Honoring Sandy Phillips: A Legacy of Service Lives On

The University’s Student Government Association office highlights its connection to former officer and Pan Am 103 victim.
Kelly Homan Rodoski Dec. 18, 2025

When German Nolivos ’26 became president of the University’s Student Government Association (SGA) in 2024, he noticed something curious in his new email signature: “Sandy Phillips Student Government Association Office.” Like many students before him, Nolivos wondered, “Who was this person, and why was the office named after him?”

That question led Nolivos on a journey that would result in the renovation of the SGA office to honor a young leader whose life was cut tragically short 37 years ago.

Frederick Sandford “Sandy” Phillips was one of 35 Syracuse students who died in the terrorist attack of Pan Am Flight 103 in 1988. Nolivos set about furthering Phillips’ legacy as a student leader by highlighting his presence in the office.

Photo of a man with dark hair and smiling
Sandy Phillips

Phillips was not a typical college student.
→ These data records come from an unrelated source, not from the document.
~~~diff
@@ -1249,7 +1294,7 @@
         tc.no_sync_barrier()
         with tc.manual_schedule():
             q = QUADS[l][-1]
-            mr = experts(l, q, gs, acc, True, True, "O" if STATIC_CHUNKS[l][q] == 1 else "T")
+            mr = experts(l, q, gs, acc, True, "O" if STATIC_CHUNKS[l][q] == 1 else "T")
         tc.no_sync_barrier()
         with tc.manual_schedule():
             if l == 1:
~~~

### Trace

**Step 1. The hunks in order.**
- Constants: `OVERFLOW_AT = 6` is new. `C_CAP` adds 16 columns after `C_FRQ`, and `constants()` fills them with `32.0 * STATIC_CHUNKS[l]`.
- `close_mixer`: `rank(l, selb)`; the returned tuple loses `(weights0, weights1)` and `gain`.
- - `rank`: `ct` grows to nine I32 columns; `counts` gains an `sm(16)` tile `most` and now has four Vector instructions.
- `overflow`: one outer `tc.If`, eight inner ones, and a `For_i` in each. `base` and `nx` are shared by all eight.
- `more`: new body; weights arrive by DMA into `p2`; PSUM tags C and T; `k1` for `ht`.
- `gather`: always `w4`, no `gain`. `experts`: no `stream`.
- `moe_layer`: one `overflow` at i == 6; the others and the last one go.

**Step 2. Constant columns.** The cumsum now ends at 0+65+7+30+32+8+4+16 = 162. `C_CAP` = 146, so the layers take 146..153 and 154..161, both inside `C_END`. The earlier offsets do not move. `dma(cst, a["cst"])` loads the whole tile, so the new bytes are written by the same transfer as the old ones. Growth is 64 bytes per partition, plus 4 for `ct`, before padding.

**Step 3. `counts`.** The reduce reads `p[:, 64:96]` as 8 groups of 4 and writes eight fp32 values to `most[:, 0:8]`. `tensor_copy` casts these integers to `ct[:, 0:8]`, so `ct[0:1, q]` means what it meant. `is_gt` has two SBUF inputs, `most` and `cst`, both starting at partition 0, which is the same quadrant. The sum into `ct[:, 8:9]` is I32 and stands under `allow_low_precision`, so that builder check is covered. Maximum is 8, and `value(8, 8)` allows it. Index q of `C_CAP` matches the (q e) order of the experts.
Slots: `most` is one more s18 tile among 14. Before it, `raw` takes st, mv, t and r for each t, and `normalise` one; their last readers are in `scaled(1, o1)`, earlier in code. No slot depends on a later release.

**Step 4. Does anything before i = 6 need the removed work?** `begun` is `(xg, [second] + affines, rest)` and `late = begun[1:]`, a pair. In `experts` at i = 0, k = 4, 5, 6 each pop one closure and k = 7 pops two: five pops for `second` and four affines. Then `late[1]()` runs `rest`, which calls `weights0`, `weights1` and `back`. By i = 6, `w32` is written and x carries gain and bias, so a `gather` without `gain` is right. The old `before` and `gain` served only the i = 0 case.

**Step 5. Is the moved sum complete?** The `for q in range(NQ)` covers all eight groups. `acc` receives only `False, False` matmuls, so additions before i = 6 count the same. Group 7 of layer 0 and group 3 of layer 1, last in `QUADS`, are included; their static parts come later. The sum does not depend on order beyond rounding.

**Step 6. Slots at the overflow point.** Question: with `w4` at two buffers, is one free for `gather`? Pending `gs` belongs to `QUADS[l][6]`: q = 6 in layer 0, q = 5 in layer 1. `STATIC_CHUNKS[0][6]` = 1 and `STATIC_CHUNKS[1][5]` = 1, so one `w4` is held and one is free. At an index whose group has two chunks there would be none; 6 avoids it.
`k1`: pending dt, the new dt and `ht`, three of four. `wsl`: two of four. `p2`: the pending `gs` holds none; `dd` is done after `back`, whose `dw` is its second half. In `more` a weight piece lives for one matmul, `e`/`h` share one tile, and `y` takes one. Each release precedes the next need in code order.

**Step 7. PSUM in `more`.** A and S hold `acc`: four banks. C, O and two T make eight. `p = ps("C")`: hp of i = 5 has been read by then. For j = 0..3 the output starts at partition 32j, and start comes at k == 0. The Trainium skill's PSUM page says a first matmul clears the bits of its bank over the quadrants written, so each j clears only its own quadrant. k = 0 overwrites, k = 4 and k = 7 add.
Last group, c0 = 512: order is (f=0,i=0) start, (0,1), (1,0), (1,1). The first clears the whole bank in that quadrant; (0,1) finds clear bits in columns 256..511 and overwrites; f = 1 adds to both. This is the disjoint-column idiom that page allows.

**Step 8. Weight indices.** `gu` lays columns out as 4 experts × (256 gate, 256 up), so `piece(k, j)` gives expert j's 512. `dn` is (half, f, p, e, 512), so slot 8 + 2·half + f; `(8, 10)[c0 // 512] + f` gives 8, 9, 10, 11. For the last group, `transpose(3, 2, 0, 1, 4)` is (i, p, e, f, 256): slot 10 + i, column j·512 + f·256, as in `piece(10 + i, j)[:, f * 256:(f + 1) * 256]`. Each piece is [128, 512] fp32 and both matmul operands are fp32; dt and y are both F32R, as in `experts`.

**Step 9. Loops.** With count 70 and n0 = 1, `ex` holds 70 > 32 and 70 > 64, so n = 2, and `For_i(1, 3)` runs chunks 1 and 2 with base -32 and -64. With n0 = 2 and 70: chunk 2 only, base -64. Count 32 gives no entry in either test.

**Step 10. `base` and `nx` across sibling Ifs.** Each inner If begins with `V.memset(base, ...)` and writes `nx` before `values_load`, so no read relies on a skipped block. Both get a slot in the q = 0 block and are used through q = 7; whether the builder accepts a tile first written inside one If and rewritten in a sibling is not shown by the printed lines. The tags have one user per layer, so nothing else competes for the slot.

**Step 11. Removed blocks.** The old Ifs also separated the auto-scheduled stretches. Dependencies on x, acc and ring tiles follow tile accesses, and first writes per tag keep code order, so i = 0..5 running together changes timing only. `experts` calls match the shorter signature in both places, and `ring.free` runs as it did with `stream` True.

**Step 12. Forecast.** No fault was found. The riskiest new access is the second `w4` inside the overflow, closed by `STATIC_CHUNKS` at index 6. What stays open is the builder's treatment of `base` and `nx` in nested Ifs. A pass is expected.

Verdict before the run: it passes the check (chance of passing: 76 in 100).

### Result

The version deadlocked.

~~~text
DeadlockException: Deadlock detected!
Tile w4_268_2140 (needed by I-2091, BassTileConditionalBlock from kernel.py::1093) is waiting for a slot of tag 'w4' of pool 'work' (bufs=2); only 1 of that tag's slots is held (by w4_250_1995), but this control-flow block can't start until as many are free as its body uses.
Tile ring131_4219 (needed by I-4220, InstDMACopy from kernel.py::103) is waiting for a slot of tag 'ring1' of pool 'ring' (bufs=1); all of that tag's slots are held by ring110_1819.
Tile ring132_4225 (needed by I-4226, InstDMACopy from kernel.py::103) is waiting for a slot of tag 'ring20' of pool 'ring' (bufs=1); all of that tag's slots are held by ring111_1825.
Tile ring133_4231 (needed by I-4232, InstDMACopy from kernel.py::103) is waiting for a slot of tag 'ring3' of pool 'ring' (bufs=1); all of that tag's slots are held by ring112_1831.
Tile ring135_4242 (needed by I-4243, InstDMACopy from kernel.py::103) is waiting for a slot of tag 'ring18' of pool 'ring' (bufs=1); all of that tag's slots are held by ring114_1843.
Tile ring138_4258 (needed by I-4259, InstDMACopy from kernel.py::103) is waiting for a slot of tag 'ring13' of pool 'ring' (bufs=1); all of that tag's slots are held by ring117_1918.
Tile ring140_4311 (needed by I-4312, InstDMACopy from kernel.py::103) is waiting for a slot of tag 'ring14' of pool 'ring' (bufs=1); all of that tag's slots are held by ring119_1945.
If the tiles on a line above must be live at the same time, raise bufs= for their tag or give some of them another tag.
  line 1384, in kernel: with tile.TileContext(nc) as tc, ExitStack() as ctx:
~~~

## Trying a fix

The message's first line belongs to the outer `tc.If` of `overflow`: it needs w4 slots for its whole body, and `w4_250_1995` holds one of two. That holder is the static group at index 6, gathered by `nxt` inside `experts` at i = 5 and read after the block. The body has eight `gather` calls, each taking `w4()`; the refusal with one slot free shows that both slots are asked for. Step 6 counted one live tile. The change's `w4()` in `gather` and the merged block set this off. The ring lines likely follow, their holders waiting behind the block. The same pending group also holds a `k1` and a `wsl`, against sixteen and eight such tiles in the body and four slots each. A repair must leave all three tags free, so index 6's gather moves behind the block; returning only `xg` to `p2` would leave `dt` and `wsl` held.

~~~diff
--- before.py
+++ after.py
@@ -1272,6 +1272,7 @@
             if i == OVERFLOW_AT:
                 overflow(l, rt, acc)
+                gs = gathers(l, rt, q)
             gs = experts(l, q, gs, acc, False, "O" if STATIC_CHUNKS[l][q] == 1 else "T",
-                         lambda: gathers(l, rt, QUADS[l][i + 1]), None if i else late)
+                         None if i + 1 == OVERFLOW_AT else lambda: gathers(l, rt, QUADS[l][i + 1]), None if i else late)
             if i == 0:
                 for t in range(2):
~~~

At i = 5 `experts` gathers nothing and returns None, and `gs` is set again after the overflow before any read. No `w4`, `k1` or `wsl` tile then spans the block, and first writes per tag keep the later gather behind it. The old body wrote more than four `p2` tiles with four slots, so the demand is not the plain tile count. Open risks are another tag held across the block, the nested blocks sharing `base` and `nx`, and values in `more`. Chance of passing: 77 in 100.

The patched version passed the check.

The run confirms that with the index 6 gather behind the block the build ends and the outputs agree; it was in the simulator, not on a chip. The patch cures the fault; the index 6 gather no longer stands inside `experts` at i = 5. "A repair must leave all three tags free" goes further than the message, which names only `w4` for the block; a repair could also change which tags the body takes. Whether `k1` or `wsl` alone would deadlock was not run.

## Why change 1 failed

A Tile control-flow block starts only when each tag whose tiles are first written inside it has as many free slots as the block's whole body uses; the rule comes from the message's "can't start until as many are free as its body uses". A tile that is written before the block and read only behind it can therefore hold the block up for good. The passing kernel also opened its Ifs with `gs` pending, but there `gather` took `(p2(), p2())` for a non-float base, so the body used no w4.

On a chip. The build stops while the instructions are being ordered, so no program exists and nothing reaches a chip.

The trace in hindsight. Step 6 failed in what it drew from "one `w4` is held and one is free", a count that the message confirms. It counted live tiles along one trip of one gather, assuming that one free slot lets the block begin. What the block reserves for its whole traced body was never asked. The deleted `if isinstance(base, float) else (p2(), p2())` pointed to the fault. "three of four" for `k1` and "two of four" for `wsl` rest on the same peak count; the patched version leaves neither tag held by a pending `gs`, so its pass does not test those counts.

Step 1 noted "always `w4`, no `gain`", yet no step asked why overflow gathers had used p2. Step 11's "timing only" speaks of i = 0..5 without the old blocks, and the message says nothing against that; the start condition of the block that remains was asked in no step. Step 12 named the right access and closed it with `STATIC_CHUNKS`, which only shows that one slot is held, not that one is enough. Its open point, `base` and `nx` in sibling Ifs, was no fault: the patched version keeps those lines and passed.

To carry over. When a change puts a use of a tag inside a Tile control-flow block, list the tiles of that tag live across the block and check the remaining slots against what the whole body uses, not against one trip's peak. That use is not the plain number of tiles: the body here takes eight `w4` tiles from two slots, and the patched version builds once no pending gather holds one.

At 27 years old, he had already worked in his father’s Arkansas business for three years before deciding to continue his education at the School of Management (now the Whitman School). After transferring credits from the University of Arkansas, where he had started his college journey, Phillips arrived at Syracuse as a junior with a sharper vision of what he wanted: to widen his horizons through intellectual challenges, travel and participation in student government.

Phillips was a talented musician, athlete and poet—whose Southern charm and infectious personality made him unforgettable. But it was his character that truly set him apart.

“He had this contagious personality,” says John Mandyck ’89, G’92, who served as SGA president when Phillips was operations vice president. “He always had this bright twinkle in his eye, like the world was full of endless possibilities. He was always positive with a can-do spirit.”

Phillips didn’t shy away from campus involvement. He dove in with both feet, becoming a driving force in the SGA. One of his signature accomplishments was leading a campaign to install lighting on the Quad.

“That was Sandy’s project,” Mandyck says. Phillips navigated through different parts of the administration, scheduling meetings and pushing the initiative forward. When the lights finally came on, a small group gathered to celebrate. It epitomized everything Phillips stood for: detail-oriented work focused on the greater good, making campus a safer, more welcoming place for everyone.

“He was always concerned about what other people thought, what other people felt and really conscious of what was the greater good,” Mandyck says.

Ensuring a Legacy Lives on Forever

On Dec. 21, 1988, Phillips was returning home from a semester abroad in London, carrying Christmas gifts and stories to share with his family. He was aboard Pan Am Flight 103 when a terrorist attack brought the plane down over Lockerbie, Scotland, killing all 259 people on board and 11 on the ground. Phillips was among 35 students who spent the fall semester studying in London and Florence through the University’s Division of International Programs Abroad, now Syracuse Abroad.

Wall with a quote from Sandy Phillips and plaques
An inspirational quote from Sandy Phillips is now on the wall in the Student Government Association office in the Schine Student Center.

For decades, Phillips’s memory lived on primarily through scholarships and events. The SGA office bore his name, but beyond a line in an email signature, few current students knew his story.

That changed when Nolivos, a 2025-26 Remembrance Scholar who had spent nearly every day in the office since his freshman year, decided it was time to truly honor Phillips’s legacy. During an office renovation project coinciding with the organization’s name change from Student Association back to Student Government Association, Nolivos saw an opportunity.

“We need to change our name, we need new furniture, we need storage,” German recalls thinking. “This is the perfect opportunity to showcase the history that’s been hiding in drawers.”

Inspiring Future Generations of Leaders

A colorized photograph of Phillips now hangs prominently on the wall, alongside historical plaques tracking SGA leadership through the decades. A quote from Phillips’s own poetry, retrieved from University Archives, is now emblazoned on a wall to inspire students. A letter from President George H.W. Bush, which had sat forgotten in a corner, now has a place of honor. New signage will soon be added to the office’s main door.

“The whole office tells a story now,” says Nolivos. When new members join and ask about the photograph, current leaders can point to Phillips’s image and share his impact.

Nolivos has found his own inspiration in Phillips’ story. He wrote about Phillips in his Remembrance Scholar application, recognizing that the space where he worked every day represented something profound: a 27-year-old student who brought business experience, maturity and genuine care for others to make his campus community better.

“I think he would be proud to see that we have a space like this, especially that it’s named after him,” Nolivos says. “Each year there are students like my team members and me making sure we’re remembering this and that new students know why we are this way.”

Mandyck believes Phillips would be humbled by the recognition, but proud of what the scholarships and Remembrance accomplish: empowering good people to do good things, uniting communities across continents and keeping alive the spirit of service that defined Phillips’s too-brief time at Syracuse.